* Instructions for the task *
Each line of the listing that includes the string "traces" needs to be located and copied.

Records supplied section start

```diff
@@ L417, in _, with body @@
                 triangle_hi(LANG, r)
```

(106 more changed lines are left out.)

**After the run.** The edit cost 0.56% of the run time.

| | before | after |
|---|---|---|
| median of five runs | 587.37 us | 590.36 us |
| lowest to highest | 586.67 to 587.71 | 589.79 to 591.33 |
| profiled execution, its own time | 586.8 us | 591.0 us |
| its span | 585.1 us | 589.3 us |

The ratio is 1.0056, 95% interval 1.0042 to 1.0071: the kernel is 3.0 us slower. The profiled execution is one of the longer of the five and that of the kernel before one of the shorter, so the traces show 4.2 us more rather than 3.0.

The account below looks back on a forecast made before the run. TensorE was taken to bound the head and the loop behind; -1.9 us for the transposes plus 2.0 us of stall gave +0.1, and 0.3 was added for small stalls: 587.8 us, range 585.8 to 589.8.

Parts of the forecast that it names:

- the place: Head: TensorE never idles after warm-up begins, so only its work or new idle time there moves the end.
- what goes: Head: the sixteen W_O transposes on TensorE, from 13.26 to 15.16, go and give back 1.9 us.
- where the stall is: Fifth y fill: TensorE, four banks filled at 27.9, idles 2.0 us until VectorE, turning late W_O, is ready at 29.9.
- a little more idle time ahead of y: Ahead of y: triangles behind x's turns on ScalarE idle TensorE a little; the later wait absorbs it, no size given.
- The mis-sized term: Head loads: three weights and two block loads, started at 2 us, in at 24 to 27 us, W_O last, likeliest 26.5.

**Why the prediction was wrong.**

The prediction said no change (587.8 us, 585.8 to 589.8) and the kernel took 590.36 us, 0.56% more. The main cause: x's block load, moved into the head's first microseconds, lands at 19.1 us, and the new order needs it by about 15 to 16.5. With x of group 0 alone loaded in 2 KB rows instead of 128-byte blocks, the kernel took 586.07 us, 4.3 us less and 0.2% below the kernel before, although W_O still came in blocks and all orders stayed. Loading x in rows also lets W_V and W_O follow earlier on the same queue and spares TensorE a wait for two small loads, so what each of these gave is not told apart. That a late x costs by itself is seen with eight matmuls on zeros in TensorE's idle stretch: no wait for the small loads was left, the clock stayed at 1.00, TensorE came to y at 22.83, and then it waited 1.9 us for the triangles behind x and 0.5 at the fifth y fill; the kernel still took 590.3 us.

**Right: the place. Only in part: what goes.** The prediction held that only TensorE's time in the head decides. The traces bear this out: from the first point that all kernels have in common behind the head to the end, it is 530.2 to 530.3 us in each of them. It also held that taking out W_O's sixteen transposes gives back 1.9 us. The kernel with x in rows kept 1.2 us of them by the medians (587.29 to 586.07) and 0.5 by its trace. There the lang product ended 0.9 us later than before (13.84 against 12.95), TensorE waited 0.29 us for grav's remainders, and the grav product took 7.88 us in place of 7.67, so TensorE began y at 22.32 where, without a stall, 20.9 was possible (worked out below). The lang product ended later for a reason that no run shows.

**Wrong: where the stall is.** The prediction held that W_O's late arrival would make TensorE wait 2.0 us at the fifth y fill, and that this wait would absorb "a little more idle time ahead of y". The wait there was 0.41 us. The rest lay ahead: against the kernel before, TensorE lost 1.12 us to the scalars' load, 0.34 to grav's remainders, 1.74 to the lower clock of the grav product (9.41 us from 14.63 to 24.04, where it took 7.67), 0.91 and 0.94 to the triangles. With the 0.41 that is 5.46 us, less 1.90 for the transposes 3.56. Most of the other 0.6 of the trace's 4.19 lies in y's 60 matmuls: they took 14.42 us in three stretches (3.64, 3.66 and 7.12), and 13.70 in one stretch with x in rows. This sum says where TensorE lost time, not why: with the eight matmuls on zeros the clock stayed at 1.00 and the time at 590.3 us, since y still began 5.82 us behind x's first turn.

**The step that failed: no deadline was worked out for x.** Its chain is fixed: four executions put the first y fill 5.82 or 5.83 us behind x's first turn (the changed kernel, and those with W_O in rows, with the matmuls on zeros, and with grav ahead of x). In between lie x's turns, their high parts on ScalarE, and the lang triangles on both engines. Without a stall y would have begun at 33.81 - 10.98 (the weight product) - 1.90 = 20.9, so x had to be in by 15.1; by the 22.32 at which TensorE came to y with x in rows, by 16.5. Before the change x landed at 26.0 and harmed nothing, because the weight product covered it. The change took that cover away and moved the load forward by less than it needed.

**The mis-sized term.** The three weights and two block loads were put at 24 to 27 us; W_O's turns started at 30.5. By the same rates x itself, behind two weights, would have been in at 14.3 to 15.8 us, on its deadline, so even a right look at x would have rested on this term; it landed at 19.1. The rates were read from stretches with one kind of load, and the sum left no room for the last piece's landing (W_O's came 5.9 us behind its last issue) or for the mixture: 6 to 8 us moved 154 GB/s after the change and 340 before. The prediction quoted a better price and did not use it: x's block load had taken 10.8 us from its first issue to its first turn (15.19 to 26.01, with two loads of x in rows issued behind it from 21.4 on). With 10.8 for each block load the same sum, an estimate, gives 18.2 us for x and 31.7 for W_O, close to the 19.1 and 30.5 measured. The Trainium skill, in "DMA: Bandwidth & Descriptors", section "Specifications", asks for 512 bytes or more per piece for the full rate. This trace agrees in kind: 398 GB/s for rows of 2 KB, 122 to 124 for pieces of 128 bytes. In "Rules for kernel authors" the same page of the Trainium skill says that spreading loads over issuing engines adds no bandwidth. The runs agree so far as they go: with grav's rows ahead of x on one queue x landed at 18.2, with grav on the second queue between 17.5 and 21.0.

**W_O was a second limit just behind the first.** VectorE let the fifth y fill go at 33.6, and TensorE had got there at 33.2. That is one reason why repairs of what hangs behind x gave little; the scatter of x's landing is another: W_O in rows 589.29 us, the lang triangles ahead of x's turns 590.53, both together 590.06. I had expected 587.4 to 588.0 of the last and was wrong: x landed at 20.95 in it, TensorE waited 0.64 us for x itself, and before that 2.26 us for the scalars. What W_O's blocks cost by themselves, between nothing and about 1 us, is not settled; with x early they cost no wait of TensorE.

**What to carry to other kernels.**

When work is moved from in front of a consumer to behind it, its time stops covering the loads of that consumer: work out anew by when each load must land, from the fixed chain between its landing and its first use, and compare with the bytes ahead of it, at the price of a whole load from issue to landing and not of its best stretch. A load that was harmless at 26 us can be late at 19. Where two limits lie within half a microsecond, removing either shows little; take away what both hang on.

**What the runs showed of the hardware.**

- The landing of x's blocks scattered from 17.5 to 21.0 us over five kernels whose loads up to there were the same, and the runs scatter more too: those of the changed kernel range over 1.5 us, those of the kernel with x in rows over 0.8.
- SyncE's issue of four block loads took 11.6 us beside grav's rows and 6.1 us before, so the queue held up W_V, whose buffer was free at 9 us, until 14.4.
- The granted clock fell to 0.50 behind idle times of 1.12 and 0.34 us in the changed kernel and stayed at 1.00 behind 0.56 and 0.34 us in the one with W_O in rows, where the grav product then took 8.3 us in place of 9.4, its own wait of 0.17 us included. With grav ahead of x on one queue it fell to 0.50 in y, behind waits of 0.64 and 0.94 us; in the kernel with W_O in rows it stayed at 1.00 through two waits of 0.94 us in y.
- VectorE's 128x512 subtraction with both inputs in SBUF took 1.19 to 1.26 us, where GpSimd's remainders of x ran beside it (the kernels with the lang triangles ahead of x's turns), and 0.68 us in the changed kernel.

Records supplied section end

* Result for this exercise *
The ratio is 1.0056, 95% interval 1.0042 to 1.0071: the kernel is 3.0 us slower. The profiled execution is one of the longer of the five and that of the kernel before one of the shorter, so the traces show 4.2 us more rather than 3.0.
**Right: the place. Only in part: what goes.** The prediction held that only TensorE's time in the head decides. The traces bear this out: from the first point that all kernels have in common behind the head to the end, it is 530.2 to 530.3 us in each of them. It also held that taking out W_O's sixteen transposes gives back 1.9 us. The kernel with x in rows kept 1.2 us of them by the medians (587.29 to 586.07) and 0.5 by its trace. There the lang product ended 0.9 us later than before (13.84 against 12.95), TensorE waited 0.29 us for grav's remainders, and the grav product took 7.88 us in place of 7.67, so TensorE began y at 22.32 where, without a stall, 20.9 was possible (worked out below). The lang product ended later for a reason that no run shows.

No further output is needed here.